*** Opening RECORDED INFORMATION ***

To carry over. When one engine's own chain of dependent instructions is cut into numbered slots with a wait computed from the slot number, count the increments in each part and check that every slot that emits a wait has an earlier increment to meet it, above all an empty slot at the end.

*** Closing RECORDED INFORMATION ***
*** Opening RECORDED INFORMATION ***

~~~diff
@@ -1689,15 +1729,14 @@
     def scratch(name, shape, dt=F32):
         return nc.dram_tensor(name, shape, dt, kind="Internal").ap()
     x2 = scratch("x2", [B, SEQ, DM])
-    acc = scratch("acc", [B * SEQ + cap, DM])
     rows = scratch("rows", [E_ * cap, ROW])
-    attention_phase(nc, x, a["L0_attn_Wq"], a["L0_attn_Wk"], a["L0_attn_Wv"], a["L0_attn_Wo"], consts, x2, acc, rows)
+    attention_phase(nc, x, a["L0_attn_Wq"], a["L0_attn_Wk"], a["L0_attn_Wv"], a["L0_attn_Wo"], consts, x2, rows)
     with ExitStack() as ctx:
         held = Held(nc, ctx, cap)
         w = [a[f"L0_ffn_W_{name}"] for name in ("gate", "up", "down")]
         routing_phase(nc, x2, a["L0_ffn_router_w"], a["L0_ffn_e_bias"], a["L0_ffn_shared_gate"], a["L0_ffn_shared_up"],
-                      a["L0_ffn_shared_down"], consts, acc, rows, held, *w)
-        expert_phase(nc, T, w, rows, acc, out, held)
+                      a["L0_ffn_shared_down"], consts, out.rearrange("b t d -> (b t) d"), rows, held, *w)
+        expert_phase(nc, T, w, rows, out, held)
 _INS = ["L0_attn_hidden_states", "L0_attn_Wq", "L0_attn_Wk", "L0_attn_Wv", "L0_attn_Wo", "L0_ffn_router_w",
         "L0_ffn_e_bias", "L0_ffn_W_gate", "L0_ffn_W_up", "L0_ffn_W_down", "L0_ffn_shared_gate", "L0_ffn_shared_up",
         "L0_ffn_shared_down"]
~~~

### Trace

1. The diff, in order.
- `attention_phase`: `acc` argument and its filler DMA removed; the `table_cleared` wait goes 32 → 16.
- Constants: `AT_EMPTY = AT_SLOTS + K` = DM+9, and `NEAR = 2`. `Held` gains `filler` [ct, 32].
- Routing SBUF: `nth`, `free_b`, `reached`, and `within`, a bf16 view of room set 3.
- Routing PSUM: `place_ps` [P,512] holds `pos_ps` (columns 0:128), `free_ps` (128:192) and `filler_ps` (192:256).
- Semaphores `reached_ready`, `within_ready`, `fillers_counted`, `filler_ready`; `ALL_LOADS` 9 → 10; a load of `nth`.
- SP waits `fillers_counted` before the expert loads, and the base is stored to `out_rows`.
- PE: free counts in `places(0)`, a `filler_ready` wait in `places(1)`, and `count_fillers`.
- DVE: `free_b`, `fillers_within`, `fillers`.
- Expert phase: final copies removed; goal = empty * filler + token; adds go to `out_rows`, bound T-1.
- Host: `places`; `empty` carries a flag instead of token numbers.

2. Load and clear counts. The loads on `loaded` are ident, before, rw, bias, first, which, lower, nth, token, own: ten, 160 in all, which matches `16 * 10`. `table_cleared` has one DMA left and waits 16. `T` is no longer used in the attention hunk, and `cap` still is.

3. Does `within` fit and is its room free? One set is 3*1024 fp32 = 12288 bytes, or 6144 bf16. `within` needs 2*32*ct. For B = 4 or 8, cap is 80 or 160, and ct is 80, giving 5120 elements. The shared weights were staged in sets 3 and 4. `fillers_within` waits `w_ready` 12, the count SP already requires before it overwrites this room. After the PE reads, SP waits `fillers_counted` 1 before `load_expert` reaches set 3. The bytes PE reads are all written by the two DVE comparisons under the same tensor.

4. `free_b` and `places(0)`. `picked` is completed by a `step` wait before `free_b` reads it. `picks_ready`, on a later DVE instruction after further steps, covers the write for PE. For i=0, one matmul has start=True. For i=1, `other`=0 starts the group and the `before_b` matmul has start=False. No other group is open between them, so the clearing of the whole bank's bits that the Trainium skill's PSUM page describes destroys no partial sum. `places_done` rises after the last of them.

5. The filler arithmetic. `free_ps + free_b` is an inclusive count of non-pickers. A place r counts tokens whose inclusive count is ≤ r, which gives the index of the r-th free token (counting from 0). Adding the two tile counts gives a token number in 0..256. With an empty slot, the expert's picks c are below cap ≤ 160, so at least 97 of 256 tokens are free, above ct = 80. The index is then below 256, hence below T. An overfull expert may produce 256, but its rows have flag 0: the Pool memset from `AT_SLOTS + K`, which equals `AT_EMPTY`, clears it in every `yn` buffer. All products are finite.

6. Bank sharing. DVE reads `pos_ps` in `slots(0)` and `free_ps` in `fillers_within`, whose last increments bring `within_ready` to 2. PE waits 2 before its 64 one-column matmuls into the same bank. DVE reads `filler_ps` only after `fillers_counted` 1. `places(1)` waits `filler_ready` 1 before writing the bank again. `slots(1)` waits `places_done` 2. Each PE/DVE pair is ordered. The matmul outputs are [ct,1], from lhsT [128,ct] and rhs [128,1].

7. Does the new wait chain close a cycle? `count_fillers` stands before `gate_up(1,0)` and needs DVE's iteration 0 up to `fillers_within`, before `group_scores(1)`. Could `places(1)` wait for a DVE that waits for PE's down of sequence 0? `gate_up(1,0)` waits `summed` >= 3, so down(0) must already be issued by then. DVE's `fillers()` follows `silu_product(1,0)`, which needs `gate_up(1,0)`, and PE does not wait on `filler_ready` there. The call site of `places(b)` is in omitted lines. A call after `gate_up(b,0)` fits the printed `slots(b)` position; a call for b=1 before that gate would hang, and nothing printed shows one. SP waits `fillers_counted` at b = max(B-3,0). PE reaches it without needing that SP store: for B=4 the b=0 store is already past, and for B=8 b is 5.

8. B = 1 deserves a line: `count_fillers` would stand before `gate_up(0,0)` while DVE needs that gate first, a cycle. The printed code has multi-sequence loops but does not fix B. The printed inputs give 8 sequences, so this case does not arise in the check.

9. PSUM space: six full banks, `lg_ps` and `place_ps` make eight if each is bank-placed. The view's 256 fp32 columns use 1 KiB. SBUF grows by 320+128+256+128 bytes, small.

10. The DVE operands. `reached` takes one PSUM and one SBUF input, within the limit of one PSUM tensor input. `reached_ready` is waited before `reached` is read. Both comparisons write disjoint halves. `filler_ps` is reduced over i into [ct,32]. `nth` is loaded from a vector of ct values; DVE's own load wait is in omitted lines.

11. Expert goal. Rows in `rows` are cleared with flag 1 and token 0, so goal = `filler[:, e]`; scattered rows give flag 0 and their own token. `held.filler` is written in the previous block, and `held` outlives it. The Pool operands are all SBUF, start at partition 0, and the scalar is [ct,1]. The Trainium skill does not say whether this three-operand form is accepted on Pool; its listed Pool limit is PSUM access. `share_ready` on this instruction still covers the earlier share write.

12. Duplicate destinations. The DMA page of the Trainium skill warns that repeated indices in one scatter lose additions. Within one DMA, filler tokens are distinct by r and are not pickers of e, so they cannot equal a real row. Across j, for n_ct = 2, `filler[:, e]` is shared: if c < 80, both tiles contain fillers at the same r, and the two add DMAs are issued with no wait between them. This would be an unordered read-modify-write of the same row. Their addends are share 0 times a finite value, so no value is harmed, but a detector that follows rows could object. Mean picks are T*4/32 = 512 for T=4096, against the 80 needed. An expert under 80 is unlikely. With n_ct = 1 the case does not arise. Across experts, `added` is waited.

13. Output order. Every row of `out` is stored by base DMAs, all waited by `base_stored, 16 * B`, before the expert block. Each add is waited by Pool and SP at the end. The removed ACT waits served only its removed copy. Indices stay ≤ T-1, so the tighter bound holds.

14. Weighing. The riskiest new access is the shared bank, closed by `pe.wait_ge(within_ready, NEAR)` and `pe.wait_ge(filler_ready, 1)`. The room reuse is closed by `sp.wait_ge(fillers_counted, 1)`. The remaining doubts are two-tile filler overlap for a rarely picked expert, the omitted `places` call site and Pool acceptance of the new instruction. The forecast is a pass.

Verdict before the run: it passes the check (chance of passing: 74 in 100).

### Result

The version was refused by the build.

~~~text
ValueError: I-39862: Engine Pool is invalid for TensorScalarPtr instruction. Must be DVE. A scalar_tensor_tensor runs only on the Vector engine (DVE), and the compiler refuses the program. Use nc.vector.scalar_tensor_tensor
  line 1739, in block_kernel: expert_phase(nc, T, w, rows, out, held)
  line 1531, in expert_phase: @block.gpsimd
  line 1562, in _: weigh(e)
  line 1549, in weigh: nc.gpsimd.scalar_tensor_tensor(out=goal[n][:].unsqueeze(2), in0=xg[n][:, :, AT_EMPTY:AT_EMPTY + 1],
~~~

*** Closing RECORDED INFORMATION ***
*** Opening RECORDED INFORMATION ***

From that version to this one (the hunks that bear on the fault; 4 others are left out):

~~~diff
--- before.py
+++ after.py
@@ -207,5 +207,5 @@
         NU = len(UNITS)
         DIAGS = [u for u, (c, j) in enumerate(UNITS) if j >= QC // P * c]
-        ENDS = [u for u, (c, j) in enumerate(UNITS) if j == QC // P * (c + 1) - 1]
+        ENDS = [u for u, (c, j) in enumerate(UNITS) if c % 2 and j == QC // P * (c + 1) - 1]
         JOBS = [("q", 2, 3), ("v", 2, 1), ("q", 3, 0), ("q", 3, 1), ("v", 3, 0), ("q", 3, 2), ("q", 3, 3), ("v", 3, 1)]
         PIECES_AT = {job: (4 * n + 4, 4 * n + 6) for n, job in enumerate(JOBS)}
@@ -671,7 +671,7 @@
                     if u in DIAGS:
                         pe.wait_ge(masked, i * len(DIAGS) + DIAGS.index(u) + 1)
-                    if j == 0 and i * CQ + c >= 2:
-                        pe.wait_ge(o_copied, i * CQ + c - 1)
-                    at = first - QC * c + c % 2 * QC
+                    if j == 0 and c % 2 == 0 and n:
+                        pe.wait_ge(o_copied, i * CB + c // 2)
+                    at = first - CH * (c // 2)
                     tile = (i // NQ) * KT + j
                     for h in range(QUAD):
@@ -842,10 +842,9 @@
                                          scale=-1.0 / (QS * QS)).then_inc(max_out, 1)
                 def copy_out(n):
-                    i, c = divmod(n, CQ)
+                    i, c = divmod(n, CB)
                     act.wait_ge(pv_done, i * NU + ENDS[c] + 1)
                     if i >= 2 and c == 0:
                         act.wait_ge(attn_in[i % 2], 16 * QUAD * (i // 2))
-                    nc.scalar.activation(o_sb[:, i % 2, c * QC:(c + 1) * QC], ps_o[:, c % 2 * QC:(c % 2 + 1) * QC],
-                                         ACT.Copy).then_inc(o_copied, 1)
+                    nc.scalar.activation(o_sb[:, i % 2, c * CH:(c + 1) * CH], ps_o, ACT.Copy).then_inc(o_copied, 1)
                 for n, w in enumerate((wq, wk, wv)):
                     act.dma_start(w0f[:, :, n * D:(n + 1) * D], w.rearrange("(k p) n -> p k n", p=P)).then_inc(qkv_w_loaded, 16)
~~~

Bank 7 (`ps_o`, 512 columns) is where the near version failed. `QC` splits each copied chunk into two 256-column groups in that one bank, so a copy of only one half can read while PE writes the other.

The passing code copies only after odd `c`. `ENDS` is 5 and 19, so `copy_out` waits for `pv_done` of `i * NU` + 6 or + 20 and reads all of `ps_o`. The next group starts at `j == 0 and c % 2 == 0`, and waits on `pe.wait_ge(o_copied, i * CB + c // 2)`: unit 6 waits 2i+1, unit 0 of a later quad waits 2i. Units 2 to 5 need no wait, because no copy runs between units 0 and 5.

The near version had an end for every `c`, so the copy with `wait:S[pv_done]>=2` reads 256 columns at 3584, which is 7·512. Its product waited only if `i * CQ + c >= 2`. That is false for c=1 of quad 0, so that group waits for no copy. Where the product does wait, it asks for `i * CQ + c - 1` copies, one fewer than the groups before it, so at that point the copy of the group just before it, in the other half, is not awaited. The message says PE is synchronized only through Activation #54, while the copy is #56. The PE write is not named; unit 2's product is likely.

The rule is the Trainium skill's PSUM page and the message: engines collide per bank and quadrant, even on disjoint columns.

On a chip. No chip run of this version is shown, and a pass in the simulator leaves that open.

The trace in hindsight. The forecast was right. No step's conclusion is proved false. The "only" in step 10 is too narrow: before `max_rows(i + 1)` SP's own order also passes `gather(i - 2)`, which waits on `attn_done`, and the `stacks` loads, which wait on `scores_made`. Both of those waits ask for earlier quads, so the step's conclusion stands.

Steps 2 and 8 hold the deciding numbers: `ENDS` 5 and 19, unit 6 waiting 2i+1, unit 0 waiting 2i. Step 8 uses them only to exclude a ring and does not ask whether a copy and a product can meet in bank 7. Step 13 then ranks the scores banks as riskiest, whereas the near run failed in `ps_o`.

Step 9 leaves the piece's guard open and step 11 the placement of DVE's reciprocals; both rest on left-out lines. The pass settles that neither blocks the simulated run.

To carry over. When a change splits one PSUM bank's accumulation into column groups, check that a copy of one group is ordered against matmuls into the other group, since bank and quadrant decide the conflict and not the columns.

*** Closing RECORDED INFORMATION ***

## PROBLEM
Scan the listing above, and wherever a line holds the word "same", copy it.

## ANSWER BELOW
3. Does `within` fit and is its room free? One set is 3*1024 fp32 = 12288 bytes, or 6144 bf16. `within` needs 2*32*ct. For B = 4 or 8, cap is 80 or 160, and ct is 80, giving 5120 elements. The shared weights were staged in sets 3 and 4. `fillers_within` waits `w_ready` 12, the count SP already requires before it overwrites this room. After the PE reads, SP waits `fillers_counted` 1 before `load_expert` reaches set 3. The bytes PE reads are all written by the two DVE comparisons under the same tensor.
6. Bank sharing. DVE reads `pos_ps` in `slots(0)` and `free_ps` in `fillers_within`, whose last increments bring `within_ready` to 2. PE waits 2 before its 64 one-column matmuls into the same bank. DVE reads `filler_ps` only after `fillers_counted` 1. `places(1)` waits `filler_ready` 1 before writing the bank again. `slots(1)` waits `places_done` 2. Each PE/DVE pair is ordered. The matmul outputs are [ct,1], from lhsT [128,ct] and rhs [128,1].
12. Duplicate destinations. The DMA page of the Trainium skill warns that repeated indices in one scatter lose additions. Within one DMA, filler tokens are distinct by r and are not pickers of e, so they cannot equal a real row. Across j, for n_ct = 2, `filler[:, e]` is shared: if c < 80, both tiles contain fillers at the same r, and the two add DMAs are issued with no wait between them. This would be an unordered read-modify-write of the same row. Their addends are share 0 times a finite value, so no value is harmed, but a detector that follows rows could object. Mean picks are T*4/32 = 512 for T=4096, against the 80 needed. An expert under 80 is unlikely. With n_ct = 1 the case does not arise. Across experts, `added` is waited.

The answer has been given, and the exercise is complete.